What is Platelet-Rich Fibrin (PRF)?
Platelet-rich fibrin (PRF) is a fibrin meshwork, in which platelet cytokines, growth factors, and cells are entrapped and discharged after a period and serve as a resorbable film. PRF is made from the patient’s own blood and is widely used in oral surgery. Platelets and fibrin are components of blood which form bio-active clots to promote healing. PRF accelerates the healing process, decreases surgical pain and swelling for dental implants and tooth removal.
How do you get Platelet-Rich Fibrin (PRF)?
The PRF process is very easy. From the IV sedation line, blood will be drawn. A small amount of blood from your arm will be collected. It is then spun in a centrifuge to separate the blood components. At the top of the vial is a yellowish fluid called plasma. The bottom of the vial holds a thick, viscous “slug” made up of fibrin and red blood cells. The “slug” is removed from the vial and placed onto a metal container and compressed. The turns the fibrin into a membrane.
PRF in Simple Terms.
PRF treatment is essentially a super blood clot that helps patients heal faster with less pain and reduces post op bleeding time. PRF dramatically lowers the risk of dry socket. Since patients already will have IV sedation, Dr. Ragsdale will already have access to collecting a small amount of their blood to create the PRF plug. Before Dr. Ragsdale extracts the patient’s wisdom teeth, the patient’s blood will be drawn (about the same amount needed for a normal blood sample) and spun in a centrifuge to create the PRF plugs. Once the procedure is over the PRF plugs are placed into the lower third molar extraction sites.
Spinning the blood at a high speed separates the plasma/PRF (useful for healing) from the red blood cells (not useful). The plasma/PRF is rich in not only platelets, but other healing proteins and growth factors that stimulate the body’s natural healing abilities. It has been used in a wide variety of dental and medical procedures for years, and it’s especially helpful when it comes to oral surgery.
Why should you receive PRF?
Alveolar osteitis (dry socket) and reduced bone regeneration (often adjacent to the second molar) are two complications following third molar extractions which can be addressed by PRF treatment. Smokers, patients older than thirty, and diabetic patients are more prone to develop these complications. However, ALL patients benefit from PRF treatment in third molar extraction sites by having a speedier recovery and less discomfort overall.
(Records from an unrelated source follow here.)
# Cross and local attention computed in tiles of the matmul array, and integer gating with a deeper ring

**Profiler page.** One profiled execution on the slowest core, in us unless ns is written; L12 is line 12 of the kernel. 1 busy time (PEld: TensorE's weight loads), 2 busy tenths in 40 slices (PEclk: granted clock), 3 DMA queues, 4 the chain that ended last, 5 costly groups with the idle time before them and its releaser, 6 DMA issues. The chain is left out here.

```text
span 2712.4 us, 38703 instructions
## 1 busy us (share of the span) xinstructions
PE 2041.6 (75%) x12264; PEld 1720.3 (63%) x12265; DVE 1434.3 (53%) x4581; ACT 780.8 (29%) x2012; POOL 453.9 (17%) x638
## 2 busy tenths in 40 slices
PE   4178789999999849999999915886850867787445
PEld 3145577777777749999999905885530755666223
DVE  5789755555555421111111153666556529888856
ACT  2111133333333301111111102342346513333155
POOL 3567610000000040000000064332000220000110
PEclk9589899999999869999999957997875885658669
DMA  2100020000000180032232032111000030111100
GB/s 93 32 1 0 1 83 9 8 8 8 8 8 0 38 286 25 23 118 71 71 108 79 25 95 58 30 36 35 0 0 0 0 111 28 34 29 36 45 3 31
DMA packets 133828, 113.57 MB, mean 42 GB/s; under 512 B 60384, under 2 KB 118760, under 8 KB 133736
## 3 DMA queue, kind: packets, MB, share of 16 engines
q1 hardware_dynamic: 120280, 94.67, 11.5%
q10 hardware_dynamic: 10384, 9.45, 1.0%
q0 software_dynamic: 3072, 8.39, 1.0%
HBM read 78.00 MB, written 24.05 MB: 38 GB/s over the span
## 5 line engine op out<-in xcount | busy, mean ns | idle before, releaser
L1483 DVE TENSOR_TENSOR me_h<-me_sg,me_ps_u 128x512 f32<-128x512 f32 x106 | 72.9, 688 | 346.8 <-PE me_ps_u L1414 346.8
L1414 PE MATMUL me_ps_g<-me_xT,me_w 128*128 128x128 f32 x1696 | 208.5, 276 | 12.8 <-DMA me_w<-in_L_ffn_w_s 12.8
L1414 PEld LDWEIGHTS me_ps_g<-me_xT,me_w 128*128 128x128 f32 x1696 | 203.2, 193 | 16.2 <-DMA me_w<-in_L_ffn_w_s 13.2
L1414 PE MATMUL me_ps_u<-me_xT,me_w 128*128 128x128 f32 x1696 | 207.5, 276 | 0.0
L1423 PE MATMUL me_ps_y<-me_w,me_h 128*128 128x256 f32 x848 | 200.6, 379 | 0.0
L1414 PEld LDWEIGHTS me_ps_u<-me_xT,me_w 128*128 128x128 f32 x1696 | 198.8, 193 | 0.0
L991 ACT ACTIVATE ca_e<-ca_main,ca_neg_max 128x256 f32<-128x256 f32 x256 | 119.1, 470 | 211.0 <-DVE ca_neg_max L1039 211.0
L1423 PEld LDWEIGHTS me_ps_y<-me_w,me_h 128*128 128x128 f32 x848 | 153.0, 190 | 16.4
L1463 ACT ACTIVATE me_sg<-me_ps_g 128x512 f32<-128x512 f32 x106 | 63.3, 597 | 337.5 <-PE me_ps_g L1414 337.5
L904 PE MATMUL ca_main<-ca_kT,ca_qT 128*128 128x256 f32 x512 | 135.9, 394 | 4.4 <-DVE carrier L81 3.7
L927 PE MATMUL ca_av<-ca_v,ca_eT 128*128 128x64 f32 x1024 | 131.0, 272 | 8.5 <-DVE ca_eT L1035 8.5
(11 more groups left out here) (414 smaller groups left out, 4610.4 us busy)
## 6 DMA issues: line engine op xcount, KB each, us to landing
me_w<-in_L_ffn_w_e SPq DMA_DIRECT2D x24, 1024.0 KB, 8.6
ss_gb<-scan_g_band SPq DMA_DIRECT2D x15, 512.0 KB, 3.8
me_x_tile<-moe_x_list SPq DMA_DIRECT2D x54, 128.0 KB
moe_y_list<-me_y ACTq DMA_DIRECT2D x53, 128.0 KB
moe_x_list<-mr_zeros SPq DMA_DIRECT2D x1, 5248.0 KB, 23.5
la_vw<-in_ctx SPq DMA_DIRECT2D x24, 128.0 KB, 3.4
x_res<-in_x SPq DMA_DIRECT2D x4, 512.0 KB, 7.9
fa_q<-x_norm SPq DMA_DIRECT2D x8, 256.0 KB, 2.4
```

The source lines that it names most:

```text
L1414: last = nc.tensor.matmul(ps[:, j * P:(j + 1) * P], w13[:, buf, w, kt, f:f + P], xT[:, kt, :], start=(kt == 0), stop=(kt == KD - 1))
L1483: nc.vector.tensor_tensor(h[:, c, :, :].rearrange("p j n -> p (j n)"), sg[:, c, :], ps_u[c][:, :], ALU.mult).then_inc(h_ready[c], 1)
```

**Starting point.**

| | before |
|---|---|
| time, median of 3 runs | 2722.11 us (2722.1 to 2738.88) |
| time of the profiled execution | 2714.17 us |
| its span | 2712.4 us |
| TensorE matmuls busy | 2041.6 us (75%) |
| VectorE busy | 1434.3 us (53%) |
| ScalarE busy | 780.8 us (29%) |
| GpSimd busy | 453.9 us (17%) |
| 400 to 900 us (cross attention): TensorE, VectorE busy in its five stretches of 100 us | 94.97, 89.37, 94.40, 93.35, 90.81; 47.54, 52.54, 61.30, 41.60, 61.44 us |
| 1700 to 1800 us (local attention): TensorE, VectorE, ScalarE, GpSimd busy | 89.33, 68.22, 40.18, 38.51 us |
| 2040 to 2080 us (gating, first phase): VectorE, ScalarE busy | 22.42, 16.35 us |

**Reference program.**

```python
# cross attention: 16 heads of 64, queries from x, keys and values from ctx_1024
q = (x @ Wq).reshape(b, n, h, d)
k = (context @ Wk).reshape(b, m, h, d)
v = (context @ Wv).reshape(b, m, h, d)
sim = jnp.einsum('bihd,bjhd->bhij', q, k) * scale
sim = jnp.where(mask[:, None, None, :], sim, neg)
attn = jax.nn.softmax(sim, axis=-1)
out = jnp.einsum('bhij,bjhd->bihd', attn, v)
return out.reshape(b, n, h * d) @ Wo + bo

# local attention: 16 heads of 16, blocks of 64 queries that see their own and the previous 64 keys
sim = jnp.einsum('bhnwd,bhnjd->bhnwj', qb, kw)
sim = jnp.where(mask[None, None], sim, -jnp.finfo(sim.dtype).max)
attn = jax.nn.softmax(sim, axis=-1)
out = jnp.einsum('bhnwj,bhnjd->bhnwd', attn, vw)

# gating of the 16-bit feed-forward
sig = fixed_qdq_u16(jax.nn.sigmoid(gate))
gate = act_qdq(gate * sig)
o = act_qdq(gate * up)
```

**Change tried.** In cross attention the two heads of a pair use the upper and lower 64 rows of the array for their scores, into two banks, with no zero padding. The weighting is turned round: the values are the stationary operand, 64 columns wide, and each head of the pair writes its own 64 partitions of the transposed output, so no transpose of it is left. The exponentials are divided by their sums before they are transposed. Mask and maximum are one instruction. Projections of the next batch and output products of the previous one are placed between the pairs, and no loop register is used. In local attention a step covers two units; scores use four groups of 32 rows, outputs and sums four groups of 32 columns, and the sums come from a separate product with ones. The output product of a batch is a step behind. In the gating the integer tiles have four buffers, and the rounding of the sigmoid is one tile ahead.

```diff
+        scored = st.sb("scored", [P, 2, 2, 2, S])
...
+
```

The destruction of the blood clot in the third molar extraction site by alveolar osteitis causes bone reduction due to the absence of platelet growth factors and cell adhesion molecules (fibrin, fibronectin, vitronectin) needed for osteoconduction and bone regeneration via the socket’s bony walls. Administering PRF can help compensate for the loss of the blood clot by reducing the incidence of dry socket occurring and by increasing final bone height.
PRF use can also help to eliminate the periodontal defect adjacent to the second molar and to increase the final bone height as well.
PRF can obstruct bacteria that causes alveolar osteitis due to PRF’s acidic pH, concentrated leukocytes, and creation of an oxygen rich environment through increased vascularization (macrophages and neutrophils).
Benefits of Platelet-Rich Fibrin (PRF)
- Less Pain after Dental Surgery
- Facilitates faster healing of tooth extraction sites
- Decreased swelling
- Greatly reduces the chance of painful dry socket after tooth extractions
- Improved bone grafting success
- Increased early blood supply to Tooth Extraction Socket
- Heals soft tissue margins by joining them
- For its antibacterial properties (helps to prevent infections)
- It is prepared simultaneously while performing other surgery. Thus, it does not consume extra time.
- It can be acquired easily and uses the patient’s own blood and healing factors.
- Safe with no published instances of risk of infections, the transmission of diseases like hepatitis and HIV, reactions or unfavorable effects.